Effect of connection pooling on node.js performance

Node.js is popularly known for its asynchronous, non-blocking and event-driven I/O model and the scalability it can achieve in executing I/O bound operations.

However, a developer must keep in mind that there are some things which can severely limit the scalability of the Node.js application. I have earlier already covered How DNS resolution is a blocking call in node and must be handled to achieve scalability

In this post, I am going to cover connection pooling. I have observed that connection pooling is a critical engineering decision which is easily ignored while developing node.js applications. While interacting with any external resource such as MySQL, PostgreSQL, Redis or MongoDB, each of it requires a connection pool for any sizeable node.js application.

To demonstrate this, I am going to compare two programs, one without pooling and one with pooling and a simple database query.

I have this simple function which makes a call to database.

function callback(){
	process.exit();
}

function hitQuery(callback) {
    var user_query = "select count(*) from user u, access_code uac, user_location_info uli   where u.id = uac.user_id and u.id = uli.user_id"


    connection.query(user_query, function(err, rows, fields) {
        if (err) throw err;

        if (rows.length == 0) {
            console.log("No device token found for user: " + 16182);
            callback(null, null);
        } else {
            var deviceToken = rows[0]['device_token'];
            callback(null, rows[0]);
        }
    });
}

hitQuery(callback);

If I execute this and time it, it takes an average of 1.5 - 2 seconds

$ time node paralleltest.js

real	0m1.756s
user	0m0.159s
sys	    0m0.017s

Lets, now run multiple of such queries in series first. I slightly change my program to this version:

async.series([function(callback) {
        hitQuery(callback);
    }, function(callback) {
        hitQuery(callback);
    },
    function(callback) {
        hitQuery(callback);
    },
    function(callback) {
        hitQuery(callback);
    },
    function(callback) {
        hitQuery(callback);
    }
], function done(err, results) {
    console.log(results);
    process.exit()
});

When I execute this version where I am making 5 calls in series, I get an average of 8 - 9 seconds

$ time node paralleltest.js

real	0m8.579s
user	0m0.178s
sys	    0m0.019s

Lets make this to parallel now, common sense says that the wall clock time should be much faster in case of parallel.

async.parallel([function(callback) {
        hitQuery(callback);
    }, function(callback) {
        hitQuery(callback);
    },
    function(callback) {
        hitQuery(callback);
    },
    function(callback) {
        hitQuery(callback);
    },
    function(callback) {
        hitQuery(callback);
    }
], function done(err, results) {
    console.log(results);
    process.exit()
});

Now, If I time this verison, where I am making 5 calls in parallel.

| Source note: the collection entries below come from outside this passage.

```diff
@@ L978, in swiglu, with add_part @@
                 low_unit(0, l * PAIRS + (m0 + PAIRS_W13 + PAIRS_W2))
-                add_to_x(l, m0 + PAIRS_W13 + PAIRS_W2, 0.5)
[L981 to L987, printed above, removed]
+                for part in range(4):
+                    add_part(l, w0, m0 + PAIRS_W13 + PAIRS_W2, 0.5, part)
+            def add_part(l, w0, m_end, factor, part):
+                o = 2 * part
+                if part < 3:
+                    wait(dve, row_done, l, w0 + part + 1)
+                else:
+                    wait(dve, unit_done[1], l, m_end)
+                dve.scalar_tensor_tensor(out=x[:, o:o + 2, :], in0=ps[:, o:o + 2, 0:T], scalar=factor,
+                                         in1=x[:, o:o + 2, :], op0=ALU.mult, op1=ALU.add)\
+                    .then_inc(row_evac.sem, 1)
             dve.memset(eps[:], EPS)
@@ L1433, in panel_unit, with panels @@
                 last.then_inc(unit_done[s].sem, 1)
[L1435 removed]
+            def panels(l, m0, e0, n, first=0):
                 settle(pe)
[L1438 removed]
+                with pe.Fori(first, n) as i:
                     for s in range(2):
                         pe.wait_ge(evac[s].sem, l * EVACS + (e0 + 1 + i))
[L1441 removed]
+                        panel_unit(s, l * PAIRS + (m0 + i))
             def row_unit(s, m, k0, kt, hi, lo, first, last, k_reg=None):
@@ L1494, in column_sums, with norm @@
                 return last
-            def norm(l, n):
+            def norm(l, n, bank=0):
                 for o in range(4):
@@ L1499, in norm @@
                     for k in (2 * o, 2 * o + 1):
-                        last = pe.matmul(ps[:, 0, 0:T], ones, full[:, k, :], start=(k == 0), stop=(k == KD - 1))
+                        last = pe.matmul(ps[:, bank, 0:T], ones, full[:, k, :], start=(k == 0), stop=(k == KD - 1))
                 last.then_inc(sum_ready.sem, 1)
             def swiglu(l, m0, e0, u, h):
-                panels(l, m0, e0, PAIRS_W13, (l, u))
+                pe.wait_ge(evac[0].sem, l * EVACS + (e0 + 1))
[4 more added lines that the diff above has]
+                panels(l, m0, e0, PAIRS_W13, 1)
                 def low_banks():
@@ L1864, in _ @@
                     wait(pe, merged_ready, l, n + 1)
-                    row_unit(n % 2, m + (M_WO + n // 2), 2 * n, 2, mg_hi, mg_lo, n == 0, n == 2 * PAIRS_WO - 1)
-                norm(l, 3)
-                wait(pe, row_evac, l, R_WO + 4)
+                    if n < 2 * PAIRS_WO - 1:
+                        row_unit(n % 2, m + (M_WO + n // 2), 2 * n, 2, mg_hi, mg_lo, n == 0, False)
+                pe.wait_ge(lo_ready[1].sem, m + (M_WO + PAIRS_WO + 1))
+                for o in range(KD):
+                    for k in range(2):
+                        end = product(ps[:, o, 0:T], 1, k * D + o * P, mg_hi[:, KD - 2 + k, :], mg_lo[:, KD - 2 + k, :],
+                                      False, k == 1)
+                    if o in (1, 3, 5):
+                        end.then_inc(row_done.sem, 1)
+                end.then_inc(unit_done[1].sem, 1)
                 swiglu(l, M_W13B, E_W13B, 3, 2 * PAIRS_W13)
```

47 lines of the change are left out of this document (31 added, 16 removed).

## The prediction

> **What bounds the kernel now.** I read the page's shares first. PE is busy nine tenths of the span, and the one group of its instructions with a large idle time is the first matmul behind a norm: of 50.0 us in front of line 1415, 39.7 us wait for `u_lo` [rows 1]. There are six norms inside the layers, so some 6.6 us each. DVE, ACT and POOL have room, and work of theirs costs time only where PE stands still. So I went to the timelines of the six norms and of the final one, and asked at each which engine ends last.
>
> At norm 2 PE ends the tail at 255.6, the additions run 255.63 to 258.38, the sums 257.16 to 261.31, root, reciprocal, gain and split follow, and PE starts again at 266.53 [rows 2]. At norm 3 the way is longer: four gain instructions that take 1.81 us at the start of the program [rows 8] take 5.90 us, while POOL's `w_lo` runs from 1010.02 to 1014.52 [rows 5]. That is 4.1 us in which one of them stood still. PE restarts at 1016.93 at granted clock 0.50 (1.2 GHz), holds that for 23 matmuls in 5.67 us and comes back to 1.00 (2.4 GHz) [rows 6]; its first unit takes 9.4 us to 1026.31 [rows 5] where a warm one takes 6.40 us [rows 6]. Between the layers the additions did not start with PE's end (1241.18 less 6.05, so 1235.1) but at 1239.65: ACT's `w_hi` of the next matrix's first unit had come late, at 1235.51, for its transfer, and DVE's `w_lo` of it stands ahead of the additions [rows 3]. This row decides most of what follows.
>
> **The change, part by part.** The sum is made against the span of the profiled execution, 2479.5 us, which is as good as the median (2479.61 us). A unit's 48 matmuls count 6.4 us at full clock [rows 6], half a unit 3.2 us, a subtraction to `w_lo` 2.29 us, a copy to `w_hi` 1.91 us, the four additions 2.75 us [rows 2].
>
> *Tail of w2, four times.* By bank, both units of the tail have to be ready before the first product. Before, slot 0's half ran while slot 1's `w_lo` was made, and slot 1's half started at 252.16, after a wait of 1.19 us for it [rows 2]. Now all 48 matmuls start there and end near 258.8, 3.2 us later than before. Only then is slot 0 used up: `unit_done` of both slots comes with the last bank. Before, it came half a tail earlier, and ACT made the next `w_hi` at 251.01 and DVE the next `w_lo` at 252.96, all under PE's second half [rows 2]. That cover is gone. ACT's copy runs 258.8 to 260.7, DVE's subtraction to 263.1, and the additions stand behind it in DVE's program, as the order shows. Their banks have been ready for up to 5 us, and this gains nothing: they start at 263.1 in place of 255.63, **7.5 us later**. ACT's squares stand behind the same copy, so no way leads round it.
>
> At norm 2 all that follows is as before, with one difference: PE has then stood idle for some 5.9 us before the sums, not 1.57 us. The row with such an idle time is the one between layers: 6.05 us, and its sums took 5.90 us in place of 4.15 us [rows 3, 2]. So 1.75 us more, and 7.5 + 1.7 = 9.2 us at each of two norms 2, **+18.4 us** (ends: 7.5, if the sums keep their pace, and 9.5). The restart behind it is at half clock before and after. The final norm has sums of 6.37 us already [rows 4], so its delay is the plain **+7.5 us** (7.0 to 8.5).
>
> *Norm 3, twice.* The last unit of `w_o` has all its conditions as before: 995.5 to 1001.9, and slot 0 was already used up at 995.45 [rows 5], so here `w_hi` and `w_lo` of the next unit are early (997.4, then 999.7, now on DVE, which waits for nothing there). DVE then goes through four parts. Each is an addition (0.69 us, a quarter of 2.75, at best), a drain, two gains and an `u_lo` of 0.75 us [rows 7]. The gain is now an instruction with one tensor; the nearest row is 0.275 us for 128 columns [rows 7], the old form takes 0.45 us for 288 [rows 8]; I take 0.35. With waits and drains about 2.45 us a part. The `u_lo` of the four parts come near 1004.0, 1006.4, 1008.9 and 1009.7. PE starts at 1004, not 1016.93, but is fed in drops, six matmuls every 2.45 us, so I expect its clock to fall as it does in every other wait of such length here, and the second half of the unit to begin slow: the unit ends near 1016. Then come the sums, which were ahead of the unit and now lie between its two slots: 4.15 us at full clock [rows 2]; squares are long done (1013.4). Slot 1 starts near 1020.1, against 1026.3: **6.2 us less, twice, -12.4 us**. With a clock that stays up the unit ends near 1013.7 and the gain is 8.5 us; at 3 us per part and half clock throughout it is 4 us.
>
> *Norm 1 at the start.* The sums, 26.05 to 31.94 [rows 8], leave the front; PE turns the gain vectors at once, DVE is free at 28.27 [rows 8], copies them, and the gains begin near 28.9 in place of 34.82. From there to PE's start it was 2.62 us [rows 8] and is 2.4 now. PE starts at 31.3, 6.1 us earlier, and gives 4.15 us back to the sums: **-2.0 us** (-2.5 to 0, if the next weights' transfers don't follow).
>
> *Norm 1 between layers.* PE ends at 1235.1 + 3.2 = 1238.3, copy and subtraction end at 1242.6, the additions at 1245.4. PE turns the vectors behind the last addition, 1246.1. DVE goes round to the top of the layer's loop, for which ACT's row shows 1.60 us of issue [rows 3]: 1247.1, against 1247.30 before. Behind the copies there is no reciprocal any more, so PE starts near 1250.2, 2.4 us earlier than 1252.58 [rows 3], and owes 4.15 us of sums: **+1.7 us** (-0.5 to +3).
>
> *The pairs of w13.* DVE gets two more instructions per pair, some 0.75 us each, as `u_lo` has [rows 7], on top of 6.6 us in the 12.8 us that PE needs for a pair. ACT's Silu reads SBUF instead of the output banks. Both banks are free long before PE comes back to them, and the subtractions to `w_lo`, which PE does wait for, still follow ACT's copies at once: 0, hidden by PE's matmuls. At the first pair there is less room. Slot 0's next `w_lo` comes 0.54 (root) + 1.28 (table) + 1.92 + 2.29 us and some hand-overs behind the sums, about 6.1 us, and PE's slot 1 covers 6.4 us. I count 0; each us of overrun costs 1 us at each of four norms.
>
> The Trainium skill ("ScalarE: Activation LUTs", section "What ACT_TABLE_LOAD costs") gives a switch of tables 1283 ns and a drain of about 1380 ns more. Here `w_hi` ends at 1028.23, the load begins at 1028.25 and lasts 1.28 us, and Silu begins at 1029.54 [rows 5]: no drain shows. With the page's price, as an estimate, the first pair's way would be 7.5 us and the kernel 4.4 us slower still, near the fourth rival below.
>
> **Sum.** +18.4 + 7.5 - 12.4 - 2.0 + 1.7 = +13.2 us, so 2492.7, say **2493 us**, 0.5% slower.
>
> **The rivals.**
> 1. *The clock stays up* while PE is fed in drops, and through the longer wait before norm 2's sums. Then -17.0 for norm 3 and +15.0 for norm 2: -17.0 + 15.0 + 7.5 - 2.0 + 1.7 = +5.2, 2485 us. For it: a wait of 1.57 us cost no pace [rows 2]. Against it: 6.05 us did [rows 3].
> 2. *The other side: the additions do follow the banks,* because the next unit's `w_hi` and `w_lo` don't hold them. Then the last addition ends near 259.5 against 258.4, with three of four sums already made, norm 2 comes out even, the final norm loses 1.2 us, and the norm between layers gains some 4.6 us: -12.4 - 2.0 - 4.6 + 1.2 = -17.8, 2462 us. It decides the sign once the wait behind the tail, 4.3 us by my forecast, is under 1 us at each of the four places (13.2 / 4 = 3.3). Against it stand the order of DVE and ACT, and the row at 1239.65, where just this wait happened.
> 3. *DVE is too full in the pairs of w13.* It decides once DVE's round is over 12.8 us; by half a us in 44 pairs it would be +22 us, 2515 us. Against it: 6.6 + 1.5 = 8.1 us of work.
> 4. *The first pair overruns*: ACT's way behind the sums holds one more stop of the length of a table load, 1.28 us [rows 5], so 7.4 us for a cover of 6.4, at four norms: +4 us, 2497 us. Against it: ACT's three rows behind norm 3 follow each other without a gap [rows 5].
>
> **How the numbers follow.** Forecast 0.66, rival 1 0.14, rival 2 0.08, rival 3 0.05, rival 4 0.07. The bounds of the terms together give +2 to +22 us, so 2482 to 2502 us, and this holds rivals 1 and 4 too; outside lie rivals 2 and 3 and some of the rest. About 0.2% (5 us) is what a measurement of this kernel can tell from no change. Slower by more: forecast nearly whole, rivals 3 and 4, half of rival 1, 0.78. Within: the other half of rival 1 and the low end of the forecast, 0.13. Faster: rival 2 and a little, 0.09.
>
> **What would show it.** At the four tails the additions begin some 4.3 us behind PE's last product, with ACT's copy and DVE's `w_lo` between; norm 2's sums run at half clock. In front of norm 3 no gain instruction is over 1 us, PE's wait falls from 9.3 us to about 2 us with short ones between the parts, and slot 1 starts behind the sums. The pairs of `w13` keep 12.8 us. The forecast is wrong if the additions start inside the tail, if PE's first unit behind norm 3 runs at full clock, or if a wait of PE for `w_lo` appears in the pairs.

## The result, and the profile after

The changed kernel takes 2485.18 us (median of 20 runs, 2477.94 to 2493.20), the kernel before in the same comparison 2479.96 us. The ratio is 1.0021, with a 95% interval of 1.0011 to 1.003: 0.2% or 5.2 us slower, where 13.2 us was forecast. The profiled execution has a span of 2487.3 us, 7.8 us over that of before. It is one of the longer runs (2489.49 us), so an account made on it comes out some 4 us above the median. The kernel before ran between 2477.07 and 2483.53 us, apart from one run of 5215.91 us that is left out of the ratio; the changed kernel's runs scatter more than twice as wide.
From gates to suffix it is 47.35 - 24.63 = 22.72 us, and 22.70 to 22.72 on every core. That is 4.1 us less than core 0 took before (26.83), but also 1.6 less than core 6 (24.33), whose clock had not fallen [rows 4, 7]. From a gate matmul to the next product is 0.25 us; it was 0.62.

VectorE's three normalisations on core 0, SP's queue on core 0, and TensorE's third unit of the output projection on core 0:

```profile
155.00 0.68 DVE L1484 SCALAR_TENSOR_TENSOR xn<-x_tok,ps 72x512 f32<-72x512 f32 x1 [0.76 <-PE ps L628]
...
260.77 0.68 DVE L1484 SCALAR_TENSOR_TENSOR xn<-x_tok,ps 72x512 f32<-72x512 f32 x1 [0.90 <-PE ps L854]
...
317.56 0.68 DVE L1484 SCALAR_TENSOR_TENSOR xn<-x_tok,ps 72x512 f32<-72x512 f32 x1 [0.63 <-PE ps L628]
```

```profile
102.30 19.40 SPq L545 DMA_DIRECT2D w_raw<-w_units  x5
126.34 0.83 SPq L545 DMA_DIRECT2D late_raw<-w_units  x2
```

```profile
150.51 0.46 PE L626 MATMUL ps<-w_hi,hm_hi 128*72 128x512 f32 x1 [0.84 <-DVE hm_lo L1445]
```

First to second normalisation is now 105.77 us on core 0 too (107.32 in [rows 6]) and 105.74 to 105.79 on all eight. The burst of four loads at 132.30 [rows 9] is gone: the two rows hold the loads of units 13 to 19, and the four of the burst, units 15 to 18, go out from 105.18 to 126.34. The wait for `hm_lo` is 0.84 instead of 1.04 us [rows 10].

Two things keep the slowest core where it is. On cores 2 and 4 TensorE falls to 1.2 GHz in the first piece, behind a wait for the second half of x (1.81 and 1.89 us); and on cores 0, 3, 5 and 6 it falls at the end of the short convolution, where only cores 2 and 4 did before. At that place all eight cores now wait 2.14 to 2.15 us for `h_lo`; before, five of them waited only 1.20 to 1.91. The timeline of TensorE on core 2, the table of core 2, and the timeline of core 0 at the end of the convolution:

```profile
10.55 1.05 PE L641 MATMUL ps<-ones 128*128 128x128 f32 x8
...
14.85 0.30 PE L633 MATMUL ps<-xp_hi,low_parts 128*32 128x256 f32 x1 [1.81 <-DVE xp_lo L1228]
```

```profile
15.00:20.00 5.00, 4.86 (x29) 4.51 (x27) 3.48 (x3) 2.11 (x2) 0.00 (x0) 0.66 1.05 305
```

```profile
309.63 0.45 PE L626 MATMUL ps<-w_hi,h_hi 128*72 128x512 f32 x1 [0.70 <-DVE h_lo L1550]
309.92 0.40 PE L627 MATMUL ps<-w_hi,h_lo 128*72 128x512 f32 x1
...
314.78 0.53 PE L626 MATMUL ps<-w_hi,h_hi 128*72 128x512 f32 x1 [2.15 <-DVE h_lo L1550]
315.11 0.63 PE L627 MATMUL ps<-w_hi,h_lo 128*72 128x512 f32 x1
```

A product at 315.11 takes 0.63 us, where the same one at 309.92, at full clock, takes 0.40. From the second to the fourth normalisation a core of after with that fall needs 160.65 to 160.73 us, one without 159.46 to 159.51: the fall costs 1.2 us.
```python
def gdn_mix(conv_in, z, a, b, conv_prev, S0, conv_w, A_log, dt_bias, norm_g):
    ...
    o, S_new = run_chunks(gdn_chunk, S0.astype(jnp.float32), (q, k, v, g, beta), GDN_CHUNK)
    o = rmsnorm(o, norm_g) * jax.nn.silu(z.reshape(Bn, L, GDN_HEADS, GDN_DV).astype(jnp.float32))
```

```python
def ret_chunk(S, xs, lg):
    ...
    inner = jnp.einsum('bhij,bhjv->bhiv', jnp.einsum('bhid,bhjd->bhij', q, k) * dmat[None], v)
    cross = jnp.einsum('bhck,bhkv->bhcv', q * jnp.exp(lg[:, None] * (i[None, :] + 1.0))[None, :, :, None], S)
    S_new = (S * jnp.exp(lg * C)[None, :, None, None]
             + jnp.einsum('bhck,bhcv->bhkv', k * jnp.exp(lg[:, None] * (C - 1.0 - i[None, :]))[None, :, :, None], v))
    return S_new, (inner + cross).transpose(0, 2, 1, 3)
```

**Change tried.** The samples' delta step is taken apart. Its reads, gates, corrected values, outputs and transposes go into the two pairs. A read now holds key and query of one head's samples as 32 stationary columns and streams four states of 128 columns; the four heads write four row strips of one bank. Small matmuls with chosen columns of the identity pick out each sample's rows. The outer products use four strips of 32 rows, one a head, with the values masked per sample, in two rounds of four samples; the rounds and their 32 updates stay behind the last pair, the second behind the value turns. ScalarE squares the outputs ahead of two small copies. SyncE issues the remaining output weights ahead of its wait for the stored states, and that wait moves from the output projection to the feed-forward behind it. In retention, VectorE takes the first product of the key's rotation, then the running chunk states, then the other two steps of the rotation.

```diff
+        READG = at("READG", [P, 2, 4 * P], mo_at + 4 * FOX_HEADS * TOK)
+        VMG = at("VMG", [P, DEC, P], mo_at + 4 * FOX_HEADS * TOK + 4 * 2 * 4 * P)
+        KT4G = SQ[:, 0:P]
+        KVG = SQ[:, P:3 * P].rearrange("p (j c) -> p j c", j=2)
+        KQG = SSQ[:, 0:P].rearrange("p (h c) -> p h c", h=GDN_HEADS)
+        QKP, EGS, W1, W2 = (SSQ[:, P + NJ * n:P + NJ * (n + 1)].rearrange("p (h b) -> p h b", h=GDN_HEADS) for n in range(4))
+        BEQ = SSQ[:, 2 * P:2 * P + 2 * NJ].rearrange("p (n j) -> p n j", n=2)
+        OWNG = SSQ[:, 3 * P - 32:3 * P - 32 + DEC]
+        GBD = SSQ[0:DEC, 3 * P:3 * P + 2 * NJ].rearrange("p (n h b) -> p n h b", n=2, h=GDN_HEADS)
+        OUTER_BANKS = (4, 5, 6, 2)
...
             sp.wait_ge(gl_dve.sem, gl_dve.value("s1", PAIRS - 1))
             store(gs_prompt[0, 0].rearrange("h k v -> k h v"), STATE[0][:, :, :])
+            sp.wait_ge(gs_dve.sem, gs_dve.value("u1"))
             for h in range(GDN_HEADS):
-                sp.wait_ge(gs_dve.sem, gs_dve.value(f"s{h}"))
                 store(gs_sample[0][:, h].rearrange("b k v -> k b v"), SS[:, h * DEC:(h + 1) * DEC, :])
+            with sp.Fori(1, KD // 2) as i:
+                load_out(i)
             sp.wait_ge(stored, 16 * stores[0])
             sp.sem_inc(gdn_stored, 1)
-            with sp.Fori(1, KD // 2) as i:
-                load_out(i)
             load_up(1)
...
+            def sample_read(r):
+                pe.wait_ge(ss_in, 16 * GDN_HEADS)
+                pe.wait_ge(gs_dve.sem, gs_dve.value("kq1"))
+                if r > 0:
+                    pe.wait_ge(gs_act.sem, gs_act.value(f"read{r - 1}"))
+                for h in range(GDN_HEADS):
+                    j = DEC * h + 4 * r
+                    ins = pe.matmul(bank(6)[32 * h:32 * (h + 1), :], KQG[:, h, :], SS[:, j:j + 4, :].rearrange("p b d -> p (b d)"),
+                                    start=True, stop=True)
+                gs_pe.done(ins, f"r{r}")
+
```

$ time node paralleltest.js

real	0m8.168s
user	0m0.165s
sys	    0m0.018s

I still get the almost same wall time clock. If you closely observe the time output, the bulk of the time is not even spent in our program. Bulk of the time is actually spent in waiting to get the connection back from mysql, since we are re-using the single connection again and again. Thus, there is literally no performance gain inspite of making the calls in “parallel”

To fix this, I am going to change the program to use a connection pool. I am creating a simple pool as follows:

var pool = mysql.createPool({
    connectionLimit: 100, //important
    host: '127.0.0.1',
    user: '***',
    password: '***',
    database: 'user',
    debug: false
});

And change our function to use the connection pool:

function hitQuery(callback) {
    var user_query = "select count(*) from user u, access_code uac, user_location_info uli   where u.id = uac.user_id and u.id = uli.user_id"

    pool.getConnection(function(err, connection) {
        if (err) {
            connection.release();
            res.json({ "code": 100, "status": "Error in connection database" });
            return;
        }

        connection.query(user_query, function(err, rows, fields) {
            if (err) throw err;

            if (rows.length == 0) {
                console.log("No device token found for user: " + 16182);
                callback(null, null);
            } else {
                callback(null, rows[0]);

            }
        });

    });
}

Again, If I time the single execution time here. I get

$ time node paralleltest1.js

real	0m1.763s
user	0m0.163s
sys	    0m0.020s

Not much has changed, we got 1.756 while using without connection pooling. The benefit of connection pooling is only when we run multiple requests together. So now, lets execute in series of 5 queries as done earlier.

$ time node paralleltest1.js

real	0m8.192s
user	0m0.182s
sys	    0m0.019s

Again, no real benefit. What is happening here is that the second query is executed only after the first query is executed. Hence, this time is perfectly fine. Its just that bulk of time is wasted.

Let’s move this to 5 parallel queries.

$ time node paralleltest1.js

real	0m2.311s
user	0m0.175s
sys	    0m0.019s

This time we have brought it down to 2.311 seconds from 8.168 seconds which was the time it took to execute without having a connection pool.